Ново же то, что нет теперь чувства временности, остановки. Это обрыв, по крайней мере, одной из двух жизненных нитей. Полвека (уже больше) я веду двойной разговор — о жизни и о литературе. Полвека длится двоящееся беспокойство: когда о литературе — значит, занимаюсь не главным делом; когда о жизни — занимаюсь нереализуемым.
Разговор о литературе питался когда-то молодым пафосом ученичества, потом волей к исследованию. В невылазной, все затопившей на этом участке скуке (после 30-х годов) развилась постепенно неприязнь даже к самому этом слову — литературоведение[20] (что-то в нем есть ханжеское). Неприязнь, облекавшая обиду: зачем паразитировать на чужом понимании жизни тому, кто может сказать о своем?
Паразитирование же нужно, потому что реализуемо. В жажде реализации сходятся суетность с правдой глубинного социального инстинкта. Но, кажется, больше уже не могу. Ум еще действует, но сорвана рабочая эмоция — как срывается голос. Эмоция, без которой и самому рационалистическому человеку невозможно решить даже самую аналитическую задачу.
С прекращением эмоций я тоже давно забегаю вперед. Как будто отказываешься от любви впрок — и отказ становится все буквальнее, все тотальнее. Но и сейчас это еще не все.
Рядом с разговором о литературе был всегда запасной выход разговора о жизни. Но я нащупываю его в страхе, и не могу найти. Исход был, пока было тайное, лукавое ожидание, что все непременно еще пригодится, войдет материалом в еще неизвестную биографическую связь. Теперь уже знаю, что о жизни пишу в никуда. А посмертные жанры меня не прельщают. В представлении о загробной известности есть что-то душемутительное.

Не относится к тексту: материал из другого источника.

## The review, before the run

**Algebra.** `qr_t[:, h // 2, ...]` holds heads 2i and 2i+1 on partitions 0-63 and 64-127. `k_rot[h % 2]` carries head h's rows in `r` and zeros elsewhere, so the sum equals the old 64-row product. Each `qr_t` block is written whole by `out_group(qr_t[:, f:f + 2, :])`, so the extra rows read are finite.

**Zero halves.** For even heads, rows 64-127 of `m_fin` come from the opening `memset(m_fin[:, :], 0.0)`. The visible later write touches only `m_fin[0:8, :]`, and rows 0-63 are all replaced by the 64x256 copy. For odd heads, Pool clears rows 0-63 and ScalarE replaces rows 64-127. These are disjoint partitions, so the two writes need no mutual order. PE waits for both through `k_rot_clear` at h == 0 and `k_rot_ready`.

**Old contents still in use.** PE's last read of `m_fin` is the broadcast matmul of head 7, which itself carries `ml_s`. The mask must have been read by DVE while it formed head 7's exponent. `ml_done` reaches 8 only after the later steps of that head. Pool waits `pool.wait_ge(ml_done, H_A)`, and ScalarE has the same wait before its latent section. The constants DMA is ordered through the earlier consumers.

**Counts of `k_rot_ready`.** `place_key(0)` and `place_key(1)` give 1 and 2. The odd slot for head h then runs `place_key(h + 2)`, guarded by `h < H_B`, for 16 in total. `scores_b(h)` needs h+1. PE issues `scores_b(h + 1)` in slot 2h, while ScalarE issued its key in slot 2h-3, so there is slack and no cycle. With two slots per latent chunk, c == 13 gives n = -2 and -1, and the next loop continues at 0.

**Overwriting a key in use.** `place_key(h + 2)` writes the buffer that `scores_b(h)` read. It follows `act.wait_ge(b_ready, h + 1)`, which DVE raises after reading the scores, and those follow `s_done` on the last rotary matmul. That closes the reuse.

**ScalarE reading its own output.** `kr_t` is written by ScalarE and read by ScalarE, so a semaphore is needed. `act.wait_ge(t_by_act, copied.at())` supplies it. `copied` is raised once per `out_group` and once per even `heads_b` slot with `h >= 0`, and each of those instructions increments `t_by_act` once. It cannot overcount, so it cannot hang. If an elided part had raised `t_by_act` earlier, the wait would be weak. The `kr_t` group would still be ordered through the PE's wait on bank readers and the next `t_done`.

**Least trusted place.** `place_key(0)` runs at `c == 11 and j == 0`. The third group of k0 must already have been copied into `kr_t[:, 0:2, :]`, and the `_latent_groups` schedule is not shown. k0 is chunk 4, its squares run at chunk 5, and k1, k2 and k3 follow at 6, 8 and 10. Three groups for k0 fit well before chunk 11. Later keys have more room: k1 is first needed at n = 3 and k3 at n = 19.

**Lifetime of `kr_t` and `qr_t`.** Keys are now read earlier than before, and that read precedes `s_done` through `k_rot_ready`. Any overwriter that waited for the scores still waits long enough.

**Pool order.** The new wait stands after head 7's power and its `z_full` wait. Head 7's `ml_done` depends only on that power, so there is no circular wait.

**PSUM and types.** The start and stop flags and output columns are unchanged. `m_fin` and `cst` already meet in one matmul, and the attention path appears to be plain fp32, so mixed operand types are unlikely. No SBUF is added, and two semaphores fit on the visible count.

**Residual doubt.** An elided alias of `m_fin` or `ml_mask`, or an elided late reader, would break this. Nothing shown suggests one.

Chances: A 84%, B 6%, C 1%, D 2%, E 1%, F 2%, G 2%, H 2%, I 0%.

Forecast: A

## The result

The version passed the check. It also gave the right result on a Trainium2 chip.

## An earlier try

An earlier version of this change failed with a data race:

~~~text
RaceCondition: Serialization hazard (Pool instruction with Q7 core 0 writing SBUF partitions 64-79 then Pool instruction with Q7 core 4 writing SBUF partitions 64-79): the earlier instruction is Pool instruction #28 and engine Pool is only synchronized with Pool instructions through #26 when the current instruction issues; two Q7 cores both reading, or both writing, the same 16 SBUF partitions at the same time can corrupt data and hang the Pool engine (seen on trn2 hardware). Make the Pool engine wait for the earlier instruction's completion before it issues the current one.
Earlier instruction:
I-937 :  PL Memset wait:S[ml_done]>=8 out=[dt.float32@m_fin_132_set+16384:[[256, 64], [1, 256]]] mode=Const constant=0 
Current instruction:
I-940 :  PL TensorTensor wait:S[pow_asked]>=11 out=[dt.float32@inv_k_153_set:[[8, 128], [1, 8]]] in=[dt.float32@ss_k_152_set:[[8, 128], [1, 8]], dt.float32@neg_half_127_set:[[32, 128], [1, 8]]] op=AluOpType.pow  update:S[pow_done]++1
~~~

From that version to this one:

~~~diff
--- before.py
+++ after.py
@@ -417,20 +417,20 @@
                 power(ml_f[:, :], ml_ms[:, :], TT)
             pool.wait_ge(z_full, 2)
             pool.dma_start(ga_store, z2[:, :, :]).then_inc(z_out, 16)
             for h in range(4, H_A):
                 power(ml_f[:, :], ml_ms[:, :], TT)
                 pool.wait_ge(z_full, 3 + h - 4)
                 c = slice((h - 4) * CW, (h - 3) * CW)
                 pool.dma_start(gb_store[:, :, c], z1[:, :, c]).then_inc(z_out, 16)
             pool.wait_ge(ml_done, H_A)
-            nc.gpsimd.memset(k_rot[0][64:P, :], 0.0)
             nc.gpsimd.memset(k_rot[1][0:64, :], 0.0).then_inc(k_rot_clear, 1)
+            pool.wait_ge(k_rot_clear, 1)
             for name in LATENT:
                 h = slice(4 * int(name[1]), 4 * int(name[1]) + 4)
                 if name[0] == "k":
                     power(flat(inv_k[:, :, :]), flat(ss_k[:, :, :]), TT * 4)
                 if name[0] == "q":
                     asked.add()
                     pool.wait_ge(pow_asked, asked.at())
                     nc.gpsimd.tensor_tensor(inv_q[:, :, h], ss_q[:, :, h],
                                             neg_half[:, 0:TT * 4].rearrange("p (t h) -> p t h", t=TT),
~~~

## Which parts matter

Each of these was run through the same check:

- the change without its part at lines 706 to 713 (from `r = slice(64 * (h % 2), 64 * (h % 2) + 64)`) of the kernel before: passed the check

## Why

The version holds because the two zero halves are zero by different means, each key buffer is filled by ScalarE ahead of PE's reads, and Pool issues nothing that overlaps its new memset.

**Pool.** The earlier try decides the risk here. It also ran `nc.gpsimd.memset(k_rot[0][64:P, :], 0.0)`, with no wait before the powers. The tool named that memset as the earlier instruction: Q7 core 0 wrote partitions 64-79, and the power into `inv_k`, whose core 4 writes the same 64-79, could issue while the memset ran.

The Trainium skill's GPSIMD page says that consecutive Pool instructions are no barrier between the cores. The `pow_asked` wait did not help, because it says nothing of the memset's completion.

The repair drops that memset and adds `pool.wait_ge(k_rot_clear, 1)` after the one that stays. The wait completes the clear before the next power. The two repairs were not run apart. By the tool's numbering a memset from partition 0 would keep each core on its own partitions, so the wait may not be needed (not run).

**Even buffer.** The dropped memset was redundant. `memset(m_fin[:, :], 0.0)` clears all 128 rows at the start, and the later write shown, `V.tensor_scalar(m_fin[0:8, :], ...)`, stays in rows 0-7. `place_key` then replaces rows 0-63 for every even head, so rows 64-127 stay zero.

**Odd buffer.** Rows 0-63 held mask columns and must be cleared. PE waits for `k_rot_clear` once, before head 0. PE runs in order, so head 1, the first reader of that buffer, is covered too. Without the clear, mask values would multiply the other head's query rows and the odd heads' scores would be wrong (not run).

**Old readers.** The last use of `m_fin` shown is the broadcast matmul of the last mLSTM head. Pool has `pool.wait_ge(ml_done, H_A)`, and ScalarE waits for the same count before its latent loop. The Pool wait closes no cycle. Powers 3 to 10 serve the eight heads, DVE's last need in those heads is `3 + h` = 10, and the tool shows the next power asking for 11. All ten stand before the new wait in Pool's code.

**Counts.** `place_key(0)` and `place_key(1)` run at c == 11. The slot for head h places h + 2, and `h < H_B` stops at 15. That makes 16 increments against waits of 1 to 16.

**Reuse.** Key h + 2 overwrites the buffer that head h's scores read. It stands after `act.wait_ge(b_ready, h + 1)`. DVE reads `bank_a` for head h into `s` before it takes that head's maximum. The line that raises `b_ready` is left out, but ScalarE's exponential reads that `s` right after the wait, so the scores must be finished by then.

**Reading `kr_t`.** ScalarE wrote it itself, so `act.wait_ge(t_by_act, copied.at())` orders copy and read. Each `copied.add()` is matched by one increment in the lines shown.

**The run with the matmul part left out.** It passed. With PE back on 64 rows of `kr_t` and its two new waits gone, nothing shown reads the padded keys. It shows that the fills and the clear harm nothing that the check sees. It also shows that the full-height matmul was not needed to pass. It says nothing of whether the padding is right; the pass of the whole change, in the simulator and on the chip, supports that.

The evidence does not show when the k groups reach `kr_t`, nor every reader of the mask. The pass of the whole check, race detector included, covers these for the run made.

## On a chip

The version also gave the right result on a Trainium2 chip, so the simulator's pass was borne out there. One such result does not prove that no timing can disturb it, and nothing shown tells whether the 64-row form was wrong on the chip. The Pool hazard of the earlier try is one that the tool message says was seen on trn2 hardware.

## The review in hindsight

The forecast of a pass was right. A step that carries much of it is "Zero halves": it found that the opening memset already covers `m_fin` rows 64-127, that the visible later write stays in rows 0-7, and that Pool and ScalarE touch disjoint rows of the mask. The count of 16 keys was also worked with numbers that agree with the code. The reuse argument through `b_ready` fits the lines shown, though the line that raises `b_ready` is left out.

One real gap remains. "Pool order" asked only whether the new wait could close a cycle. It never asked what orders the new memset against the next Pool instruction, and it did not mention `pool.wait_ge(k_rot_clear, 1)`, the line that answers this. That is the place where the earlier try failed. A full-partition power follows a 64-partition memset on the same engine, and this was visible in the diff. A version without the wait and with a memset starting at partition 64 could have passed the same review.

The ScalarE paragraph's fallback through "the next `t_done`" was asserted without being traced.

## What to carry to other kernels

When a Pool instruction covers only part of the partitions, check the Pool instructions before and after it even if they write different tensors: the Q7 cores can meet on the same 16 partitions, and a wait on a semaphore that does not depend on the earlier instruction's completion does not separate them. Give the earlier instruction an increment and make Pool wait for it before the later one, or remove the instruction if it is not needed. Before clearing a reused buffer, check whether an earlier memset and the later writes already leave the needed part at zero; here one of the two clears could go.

Смертен не только писатель, смертен и читатель, и с каждым кончается сознание, вмещавшее произведение. Для произведения, ведущего нормальное печатное существование, это не важно. У него есть суммарный, абстрагированный читатель, представимый, но незнакомый и временем не ограниченный. Другое дело — кустарные читатели ненапечатанного. Десять человек знакомых, и каждый из них невосполнимый носитель произведения. Он конкретен, и с его уходом всякий раз исчезает произведение. Приходится начинать сначала.
Лет пятьдесят тому назад — привычное пробуждение в комнате, где беззвучно стоял темный декабрьский воздух. Мне казалось: это мир меня никуда не зовет. Потом пятьдесят лет проходили своей чередой. Звали меня разные дела и разные люди. Опять в комнате оцепенелый декабрьский свет, и утренние мысли о том, как не хочется делать все, что буду делать — вставать, одеваться, есть, гулять, писать… Но без этого оставалось бы не шевелясь вглядываться, ждать без движения. От действия к действию ведет не потребность, ищущая удовлетворения, а защитный рефлекс, — плохая защита от зажавшей сердце бесцельности.

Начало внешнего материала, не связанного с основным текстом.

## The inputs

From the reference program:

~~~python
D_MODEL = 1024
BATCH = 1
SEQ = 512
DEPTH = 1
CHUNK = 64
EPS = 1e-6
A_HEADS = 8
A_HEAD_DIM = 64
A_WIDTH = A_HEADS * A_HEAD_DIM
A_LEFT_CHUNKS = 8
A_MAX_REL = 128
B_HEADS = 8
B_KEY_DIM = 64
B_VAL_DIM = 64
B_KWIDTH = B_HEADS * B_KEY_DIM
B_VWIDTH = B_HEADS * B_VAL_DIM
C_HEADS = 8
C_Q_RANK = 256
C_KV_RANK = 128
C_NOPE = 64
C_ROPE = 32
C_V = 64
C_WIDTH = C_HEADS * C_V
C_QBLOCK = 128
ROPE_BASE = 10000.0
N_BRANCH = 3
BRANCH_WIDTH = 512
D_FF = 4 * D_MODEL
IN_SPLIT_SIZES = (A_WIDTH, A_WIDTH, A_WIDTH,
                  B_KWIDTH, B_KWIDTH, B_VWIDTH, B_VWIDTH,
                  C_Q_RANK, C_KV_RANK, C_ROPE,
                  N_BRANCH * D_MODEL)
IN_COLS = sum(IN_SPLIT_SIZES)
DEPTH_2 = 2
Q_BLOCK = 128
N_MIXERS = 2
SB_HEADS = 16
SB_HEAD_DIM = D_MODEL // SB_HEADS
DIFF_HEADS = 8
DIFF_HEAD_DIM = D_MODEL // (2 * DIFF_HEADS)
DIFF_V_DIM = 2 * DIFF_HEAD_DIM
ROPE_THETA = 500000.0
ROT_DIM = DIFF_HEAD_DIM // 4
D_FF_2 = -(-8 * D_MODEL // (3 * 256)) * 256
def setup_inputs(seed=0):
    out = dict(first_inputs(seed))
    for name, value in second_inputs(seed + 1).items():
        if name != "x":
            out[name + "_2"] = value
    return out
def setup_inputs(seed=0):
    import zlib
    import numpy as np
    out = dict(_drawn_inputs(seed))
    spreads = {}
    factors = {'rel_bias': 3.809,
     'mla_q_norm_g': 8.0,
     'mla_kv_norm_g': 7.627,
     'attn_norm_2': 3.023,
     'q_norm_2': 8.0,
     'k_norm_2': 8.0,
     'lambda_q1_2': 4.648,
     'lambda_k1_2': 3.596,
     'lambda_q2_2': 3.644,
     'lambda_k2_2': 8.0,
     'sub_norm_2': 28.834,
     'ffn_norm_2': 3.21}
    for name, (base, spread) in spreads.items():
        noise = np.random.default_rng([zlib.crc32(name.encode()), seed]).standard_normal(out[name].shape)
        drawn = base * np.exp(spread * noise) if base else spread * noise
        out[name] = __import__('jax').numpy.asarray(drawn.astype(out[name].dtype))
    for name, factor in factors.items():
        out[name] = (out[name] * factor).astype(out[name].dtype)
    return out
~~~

Пока есть чувство судьбы, биографически ответственной личности — интеллектуальные задачи требуют решения. Духовная жизнь изнашивается, и нерешенные вопросы перестают беспокоить. Оказывается, можно жить и в особенности умирать с нерешенными вопросами. В молодости мы, к счастью, не знаем об этом.
Зачем же я вот сейчас, в это именно мгновение, держу перо и пишу?

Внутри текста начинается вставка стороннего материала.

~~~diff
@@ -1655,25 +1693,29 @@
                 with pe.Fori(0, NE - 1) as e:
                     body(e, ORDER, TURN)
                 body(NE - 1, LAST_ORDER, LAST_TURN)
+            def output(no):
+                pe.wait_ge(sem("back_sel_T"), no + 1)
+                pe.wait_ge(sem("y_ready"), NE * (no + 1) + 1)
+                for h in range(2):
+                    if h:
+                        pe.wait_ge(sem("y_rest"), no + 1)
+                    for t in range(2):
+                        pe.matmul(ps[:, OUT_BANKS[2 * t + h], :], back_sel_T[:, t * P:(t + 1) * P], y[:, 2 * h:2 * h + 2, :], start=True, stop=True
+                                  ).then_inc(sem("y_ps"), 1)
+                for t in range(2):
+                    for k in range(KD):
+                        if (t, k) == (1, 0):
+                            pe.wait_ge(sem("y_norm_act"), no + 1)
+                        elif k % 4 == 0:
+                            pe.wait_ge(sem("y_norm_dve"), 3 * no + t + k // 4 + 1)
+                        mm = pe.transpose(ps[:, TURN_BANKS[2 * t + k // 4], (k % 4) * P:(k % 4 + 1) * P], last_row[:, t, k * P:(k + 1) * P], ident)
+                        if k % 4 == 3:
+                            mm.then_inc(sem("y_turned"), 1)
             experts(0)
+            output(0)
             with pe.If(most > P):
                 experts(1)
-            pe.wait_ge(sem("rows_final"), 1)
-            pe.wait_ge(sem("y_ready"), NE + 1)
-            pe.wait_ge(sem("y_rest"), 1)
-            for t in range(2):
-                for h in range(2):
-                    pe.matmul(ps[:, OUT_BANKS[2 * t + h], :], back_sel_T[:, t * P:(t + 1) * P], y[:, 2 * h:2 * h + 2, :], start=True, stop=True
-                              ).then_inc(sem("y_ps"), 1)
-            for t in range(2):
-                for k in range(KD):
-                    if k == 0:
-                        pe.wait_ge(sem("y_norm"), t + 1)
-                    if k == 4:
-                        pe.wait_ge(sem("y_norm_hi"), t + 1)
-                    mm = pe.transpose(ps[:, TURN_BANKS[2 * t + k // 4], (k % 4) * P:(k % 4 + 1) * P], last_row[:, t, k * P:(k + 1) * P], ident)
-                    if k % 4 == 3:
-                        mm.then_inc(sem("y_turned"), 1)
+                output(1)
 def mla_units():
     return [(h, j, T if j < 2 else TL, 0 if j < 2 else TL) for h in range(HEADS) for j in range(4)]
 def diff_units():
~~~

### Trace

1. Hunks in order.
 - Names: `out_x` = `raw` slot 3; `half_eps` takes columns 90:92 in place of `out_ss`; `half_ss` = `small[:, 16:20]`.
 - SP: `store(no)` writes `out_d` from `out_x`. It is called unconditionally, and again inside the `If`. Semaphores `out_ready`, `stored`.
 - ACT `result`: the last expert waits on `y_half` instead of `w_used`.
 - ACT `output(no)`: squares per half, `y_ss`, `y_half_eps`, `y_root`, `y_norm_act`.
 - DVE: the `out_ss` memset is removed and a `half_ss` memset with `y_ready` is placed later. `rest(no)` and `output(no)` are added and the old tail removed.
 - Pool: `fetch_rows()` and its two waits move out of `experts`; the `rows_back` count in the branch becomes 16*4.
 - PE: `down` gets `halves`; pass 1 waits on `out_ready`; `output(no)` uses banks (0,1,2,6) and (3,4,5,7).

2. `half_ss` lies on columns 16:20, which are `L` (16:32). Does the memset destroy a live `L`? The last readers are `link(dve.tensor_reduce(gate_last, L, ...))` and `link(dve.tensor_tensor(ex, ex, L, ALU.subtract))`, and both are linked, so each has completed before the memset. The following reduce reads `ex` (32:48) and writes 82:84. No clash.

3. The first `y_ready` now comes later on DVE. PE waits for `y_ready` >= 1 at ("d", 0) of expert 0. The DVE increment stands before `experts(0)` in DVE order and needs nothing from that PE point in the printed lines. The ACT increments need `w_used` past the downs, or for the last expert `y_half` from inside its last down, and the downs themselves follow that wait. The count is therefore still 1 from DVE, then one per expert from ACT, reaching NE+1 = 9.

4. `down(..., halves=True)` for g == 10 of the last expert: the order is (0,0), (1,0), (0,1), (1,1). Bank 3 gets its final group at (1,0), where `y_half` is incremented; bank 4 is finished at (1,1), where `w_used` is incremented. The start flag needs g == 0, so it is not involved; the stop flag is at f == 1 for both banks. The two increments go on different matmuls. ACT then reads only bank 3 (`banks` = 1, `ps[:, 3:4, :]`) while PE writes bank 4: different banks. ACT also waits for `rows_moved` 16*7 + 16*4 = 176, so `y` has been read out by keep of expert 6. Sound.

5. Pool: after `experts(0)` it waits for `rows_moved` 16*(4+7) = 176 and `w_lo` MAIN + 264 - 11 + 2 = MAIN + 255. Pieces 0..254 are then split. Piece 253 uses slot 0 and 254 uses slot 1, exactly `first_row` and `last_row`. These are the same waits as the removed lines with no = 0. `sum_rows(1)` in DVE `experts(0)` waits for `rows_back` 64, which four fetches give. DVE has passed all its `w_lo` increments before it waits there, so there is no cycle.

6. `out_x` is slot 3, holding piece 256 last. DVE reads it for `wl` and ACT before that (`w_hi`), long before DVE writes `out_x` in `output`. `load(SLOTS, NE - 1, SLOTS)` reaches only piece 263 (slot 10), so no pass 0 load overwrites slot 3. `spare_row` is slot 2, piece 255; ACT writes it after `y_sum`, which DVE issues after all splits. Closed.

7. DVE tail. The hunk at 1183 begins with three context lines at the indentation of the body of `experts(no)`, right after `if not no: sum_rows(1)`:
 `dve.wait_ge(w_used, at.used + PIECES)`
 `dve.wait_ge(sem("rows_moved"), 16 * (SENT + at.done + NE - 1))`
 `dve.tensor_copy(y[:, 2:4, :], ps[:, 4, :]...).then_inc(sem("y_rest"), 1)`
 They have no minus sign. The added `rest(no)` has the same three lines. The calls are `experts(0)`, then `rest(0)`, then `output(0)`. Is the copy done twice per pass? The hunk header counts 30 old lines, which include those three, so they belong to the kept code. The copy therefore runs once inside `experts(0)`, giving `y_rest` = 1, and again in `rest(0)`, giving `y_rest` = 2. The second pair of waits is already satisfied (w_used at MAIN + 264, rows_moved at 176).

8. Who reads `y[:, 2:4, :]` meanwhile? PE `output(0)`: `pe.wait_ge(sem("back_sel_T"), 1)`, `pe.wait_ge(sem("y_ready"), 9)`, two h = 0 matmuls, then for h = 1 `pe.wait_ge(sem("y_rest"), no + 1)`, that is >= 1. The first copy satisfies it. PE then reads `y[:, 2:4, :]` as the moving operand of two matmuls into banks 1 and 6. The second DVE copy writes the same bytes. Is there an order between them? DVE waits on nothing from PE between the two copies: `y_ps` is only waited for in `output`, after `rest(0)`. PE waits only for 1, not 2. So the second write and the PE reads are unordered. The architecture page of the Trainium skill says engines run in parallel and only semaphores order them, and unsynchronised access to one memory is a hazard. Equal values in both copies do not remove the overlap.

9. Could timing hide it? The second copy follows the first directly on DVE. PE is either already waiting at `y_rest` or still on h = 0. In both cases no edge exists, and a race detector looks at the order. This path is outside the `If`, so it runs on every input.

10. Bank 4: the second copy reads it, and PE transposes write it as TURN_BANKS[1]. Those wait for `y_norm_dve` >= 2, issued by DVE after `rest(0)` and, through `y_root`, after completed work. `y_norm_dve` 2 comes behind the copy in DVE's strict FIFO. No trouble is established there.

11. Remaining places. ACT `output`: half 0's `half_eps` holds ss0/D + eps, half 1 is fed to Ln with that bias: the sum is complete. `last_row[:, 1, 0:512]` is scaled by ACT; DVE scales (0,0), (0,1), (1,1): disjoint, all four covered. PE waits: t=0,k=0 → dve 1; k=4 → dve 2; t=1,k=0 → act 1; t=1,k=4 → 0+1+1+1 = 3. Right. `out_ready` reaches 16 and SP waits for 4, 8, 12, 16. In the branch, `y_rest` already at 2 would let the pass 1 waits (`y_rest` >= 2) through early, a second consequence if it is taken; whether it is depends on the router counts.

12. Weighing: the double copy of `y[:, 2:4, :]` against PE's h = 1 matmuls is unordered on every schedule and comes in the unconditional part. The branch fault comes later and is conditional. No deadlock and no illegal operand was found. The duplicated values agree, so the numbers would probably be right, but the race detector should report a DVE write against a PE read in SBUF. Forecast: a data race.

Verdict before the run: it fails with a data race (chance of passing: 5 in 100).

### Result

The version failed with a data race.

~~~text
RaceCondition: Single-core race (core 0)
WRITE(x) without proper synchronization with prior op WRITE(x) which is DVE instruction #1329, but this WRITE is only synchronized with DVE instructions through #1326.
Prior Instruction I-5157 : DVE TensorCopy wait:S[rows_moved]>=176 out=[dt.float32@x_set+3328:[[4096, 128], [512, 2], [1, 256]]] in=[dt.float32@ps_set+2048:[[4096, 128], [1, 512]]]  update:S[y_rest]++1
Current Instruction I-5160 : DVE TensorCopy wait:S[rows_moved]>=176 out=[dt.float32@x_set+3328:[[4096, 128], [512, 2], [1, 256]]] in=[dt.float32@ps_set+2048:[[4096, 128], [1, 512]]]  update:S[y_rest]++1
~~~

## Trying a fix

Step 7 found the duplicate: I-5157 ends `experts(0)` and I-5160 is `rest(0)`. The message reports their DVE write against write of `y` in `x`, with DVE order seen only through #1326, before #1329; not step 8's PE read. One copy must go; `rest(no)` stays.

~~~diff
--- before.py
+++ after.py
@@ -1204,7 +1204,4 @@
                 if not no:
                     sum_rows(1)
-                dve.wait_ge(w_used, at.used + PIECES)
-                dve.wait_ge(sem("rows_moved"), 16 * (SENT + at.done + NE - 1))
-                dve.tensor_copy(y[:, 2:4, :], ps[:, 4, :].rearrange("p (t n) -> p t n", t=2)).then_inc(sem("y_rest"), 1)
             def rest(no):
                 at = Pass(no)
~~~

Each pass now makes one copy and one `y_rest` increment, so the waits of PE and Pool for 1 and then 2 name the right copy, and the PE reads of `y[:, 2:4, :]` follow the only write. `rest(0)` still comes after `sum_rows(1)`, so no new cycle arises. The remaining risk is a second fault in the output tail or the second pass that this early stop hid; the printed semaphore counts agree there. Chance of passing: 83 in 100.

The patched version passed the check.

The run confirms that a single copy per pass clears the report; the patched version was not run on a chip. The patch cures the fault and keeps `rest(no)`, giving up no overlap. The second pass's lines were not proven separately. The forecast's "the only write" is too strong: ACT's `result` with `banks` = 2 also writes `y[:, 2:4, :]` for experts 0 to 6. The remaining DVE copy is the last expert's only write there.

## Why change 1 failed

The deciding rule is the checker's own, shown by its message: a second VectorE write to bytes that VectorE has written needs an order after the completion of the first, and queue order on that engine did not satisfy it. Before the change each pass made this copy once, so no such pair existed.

Кроме отношений с богом, все остальное, согласно Паскалю, только отвлечение, развлечение — divertissement[21]. Голое, предназначенное к уничтожению существование и отвлечение от него. Выносимо ли существование в чистом виде? — смотря по тому, как это повернуть. Непостижимый дар жизни; самый факт жизни — удивление и счастье. Другой поворот: страх перед голым, непонятным и смертельным существованием (этот тошнотворный ужас описан Сартром в «La Nausée»).
Отвлечения человеческие располагаются на многих уровнях — от обжорства до философствования. Некоторые отвлекаются на уровне писания, потому что другие уровни для них неадекватны; они не утоляют щемящее, похожее на раскаяние беспокойство о зарытом таланте.